これやこの行くも帰るも別れては知るも知らぬも逢坂の関

百人一首


これやこの 行くも帰るも 別れては 知るも知らぬも 逢坂(あふ)の関(せき)
蝉丸(せみまる)

百人一首の10番目の歌です。
恋愛以外の歌は、百人一首では珍しいです。

語句

*これやこの・・・「これがあの」や「これがあの噂に聞くあの」などの意。
*行くも帰るも・・・「行く人も帰る人も」の意。「人」が省略されている。
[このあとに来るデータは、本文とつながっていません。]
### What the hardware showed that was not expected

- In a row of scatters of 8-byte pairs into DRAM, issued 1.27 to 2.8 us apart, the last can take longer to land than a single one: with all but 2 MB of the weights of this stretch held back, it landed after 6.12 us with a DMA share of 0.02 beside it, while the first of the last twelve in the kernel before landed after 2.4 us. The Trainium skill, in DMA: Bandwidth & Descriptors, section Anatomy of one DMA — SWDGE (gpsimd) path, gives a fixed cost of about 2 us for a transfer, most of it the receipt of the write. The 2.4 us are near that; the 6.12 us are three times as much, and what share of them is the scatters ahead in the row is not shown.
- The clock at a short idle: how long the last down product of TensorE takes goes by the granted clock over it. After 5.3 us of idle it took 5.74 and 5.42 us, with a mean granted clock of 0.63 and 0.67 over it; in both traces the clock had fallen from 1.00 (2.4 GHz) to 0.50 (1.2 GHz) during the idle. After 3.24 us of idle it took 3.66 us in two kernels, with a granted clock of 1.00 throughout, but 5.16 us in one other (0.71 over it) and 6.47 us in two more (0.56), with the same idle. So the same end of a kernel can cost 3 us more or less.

次の「知るも知らぬも」も同様。
*逢坂の関・・・山城国(現在の京都府)と近江国(滋賀県)の境にあった関所。この関の東側が東国とされていた。「逢坂」は「逢ふ」の掛詞。

歌意


これがあの、東国に行く人も東国から帰る人もここで逢ったり別れたり、知っている人も知らない人もここで逢うという逢坂の関なんだなあ。

作者

蝉丸(せみまる。9世紀の人か?)
生没年未詳。今昔物語には宇多天皇の第八皇子・敦実親王の雑色(ぞうしき。雑務をしていた下役人)とされているが、確かではない。また、盲目の琵琶法師だったという説もある。能に「蝉丸」という謡曲がある。